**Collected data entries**
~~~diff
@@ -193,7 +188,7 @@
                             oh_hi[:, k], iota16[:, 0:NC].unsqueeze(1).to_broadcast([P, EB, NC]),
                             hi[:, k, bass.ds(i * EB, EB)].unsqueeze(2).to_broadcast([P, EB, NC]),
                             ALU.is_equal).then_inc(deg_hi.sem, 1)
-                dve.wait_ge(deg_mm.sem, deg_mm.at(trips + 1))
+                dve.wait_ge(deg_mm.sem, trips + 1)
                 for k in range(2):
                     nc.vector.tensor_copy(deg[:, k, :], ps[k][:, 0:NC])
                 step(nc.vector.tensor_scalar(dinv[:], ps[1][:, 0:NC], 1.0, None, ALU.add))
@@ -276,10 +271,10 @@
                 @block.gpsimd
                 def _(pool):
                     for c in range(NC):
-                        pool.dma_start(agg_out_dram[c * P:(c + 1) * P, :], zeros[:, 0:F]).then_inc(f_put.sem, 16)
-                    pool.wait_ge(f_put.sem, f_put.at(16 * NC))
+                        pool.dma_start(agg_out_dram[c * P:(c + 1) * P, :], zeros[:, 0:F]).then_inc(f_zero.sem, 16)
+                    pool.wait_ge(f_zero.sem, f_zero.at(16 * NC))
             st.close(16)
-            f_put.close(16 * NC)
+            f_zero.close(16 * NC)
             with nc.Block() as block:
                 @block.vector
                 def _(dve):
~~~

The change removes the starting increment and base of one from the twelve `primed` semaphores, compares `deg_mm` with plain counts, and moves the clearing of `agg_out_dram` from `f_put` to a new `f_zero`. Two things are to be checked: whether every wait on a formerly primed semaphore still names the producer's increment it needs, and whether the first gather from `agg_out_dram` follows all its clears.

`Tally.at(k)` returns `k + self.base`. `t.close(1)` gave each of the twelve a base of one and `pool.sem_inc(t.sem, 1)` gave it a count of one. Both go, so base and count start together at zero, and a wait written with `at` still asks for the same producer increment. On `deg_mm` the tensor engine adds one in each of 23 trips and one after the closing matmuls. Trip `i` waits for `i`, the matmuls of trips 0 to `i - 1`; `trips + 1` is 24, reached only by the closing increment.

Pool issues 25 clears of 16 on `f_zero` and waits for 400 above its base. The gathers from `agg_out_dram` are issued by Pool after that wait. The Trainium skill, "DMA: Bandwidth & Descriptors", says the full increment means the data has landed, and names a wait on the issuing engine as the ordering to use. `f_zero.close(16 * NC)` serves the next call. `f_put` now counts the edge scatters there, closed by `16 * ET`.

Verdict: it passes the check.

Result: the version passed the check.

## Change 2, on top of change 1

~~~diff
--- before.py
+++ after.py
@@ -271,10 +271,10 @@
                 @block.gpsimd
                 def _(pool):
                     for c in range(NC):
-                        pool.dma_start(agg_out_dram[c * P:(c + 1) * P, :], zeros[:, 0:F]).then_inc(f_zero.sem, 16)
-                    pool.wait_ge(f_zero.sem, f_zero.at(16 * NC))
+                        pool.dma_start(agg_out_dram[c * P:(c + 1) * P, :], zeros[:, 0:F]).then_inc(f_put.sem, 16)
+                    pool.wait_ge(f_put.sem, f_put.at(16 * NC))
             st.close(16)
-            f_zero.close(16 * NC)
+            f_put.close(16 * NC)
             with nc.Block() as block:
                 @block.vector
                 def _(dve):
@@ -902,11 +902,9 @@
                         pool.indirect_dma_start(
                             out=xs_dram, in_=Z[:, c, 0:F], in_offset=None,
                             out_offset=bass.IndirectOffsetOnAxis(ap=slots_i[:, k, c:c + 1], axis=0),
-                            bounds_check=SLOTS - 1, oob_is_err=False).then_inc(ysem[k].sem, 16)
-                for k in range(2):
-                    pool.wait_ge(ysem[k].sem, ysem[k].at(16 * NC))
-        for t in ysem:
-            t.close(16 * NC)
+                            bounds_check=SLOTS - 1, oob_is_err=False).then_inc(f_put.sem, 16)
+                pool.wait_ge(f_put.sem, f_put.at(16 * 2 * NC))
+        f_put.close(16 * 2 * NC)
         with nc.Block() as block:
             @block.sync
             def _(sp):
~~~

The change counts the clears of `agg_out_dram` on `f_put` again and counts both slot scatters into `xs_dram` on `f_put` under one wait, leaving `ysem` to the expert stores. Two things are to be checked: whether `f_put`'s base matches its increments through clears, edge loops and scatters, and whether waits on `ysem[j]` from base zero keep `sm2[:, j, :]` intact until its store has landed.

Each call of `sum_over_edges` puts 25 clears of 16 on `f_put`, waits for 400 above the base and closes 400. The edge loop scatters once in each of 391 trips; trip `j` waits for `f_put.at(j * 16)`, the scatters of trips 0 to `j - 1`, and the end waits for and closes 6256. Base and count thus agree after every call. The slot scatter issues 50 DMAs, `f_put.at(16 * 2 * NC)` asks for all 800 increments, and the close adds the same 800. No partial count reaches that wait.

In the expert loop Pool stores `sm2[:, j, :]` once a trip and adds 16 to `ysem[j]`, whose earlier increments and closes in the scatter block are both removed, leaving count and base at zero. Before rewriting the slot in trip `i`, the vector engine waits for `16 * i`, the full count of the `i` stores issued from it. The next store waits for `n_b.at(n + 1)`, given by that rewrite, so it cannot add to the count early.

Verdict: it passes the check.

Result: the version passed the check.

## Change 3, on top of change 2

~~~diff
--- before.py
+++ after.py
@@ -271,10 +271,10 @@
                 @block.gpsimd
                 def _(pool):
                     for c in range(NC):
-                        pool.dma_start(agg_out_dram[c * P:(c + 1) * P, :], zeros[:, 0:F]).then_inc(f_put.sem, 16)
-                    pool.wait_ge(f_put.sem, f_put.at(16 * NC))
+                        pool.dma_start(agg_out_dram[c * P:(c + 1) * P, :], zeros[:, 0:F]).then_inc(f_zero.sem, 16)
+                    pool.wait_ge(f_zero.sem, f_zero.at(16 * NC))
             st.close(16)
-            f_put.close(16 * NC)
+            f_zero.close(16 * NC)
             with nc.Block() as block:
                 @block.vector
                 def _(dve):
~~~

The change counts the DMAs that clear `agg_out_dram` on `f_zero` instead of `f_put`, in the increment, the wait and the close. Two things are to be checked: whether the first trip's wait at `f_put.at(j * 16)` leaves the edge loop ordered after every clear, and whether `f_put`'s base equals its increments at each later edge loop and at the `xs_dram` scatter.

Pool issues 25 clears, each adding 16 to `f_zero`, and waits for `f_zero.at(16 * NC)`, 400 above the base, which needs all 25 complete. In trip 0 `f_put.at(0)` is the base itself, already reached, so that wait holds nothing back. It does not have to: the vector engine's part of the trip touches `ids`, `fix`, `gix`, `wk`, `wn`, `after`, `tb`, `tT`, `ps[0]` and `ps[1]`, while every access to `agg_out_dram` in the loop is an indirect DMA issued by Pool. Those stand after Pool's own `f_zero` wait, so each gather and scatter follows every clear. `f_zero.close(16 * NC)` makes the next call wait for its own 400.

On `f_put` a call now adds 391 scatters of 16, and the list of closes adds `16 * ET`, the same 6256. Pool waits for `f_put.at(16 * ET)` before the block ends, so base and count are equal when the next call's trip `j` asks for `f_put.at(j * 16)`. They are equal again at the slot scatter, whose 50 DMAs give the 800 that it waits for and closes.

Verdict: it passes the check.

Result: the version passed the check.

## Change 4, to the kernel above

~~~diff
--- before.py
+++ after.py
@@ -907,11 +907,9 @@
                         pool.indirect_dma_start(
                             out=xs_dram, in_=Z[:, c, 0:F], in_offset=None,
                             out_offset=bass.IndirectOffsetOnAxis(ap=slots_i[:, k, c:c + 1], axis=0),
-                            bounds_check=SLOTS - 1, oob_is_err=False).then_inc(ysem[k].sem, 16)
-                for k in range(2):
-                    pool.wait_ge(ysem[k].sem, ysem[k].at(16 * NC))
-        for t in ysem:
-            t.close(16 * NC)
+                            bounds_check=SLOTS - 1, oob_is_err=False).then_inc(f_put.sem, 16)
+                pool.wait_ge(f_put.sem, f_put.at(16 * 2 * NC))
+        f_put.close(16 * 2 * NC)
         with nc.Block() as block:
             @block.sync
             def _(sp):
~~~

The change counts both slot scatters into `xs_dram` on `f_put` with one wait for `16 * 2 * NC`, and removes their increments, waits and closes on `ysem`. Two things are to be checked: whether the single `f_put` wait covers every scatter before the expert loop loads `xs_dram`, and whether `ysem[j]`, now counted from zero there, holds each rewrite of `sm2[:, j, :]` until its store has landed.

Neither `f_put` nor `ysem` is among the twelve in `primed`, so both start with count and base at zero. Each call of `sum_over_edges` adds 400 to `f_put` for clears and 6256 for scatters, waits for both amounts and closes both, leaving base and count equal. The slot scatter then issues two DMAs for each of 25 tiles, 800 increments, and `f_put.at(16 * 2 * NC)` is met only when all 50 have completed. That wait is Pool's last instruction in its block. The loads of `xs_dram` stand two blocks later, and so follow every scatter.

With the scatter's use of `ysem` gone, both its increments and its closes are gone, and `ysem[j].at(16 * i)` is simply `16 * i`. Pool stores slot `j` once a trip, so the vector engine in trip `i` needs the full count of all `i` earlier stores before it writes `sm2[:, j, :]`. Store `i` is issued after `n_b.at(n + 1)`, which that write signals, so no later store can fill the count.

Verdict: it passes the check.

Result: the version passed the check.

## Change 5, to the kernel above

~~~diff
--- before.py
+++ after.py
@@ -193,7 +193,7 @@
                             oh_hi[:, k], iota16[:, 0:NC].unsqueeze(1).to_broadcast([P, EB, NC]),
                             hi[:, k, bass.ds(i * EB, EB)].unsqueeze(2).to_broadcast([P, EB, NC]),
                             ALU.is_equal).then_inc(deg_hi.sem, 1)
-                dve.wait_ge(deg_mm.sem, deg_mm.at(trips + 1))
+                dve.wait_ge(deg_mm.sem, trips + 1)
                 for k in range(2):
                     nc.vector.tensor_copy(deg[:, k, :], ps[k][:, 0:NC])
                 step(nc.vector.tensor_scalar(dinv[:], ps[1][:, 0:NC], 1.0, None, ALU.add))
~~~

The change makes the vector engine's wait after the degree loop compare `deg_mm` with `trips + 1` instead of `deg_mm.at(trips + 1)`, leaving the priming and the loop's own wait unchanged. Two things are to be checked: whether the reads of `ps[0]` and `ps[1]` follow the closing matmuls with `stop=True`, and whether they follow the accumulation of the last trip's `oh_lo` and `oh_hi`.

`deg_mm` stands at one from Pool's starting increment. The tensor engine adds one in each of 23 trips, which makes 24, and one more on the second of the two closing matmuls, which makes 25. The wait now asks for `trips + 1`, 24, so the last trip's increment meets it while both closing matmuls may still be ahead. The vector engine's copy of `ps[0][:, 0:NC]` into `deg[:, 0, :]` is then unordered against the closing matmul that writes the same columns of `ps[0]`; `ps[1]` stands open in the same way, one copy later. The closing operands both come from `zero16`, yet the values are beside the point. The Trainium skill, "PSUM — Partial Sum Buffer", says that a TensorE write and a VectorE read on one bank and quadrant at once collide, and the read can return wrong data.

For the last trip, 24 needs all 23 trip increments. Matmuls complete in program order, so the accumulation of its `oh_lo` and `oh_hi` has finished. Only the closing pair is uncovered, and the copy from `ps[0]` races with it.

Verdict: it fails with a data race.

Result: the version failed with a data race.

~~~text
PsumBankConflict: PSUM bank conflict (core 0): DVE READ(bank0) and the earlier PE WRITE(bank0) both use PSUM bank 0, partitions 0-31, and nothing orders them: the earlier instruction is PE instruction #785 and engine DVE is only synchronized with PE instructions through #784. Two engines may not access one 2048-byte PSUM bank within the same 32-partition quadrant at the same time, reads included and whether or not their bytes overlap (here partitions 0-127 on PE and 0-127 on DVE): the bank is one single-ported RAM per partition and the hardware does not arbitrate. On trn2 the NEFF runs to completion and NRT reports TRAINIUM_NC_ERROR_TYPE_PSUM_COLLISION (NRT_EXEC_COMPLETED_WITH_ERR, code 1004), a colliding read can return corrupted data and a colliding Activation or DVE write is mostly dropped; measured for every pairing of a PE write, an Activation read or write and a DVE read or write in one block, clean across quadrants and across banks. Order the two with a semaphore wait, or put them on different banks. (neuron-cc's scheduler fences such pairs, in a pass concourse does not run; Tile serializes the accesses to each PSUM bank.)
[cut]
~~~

**WHAT NEEDS TO BE DONE**
Search the records line by line for the word "whose" and copy every line where it appears.

**EXERCISE SOLUTION**
In the expert loop Pool stores `sm2[:, j, :]` once a trip and adds 16 to `ysem[j]`, whose earlier increments and closes in the scatter block are both removed, leaving count and base at zero. Before rewriting the slot in trip `i`, the vector engine waits for `16 * i`, the full count of the `i` stores issued from it. The next store waits for `n_b.at(n + 1)`, given by that rewrite, so it cannot add to the count early.
On `f_put` a call now adds 391 scatters of 16, and the list of closes adds `16 * ET`, the same 6256. Pool waits for `f_put.at(16 * ET)` before the block ends, so base and count are equal when the next call's trip `j` asks for `f_put.at(j * 16)`. They are equal again at the slot scatter, whose 50 DMAs give the 800 that it waits for and closes.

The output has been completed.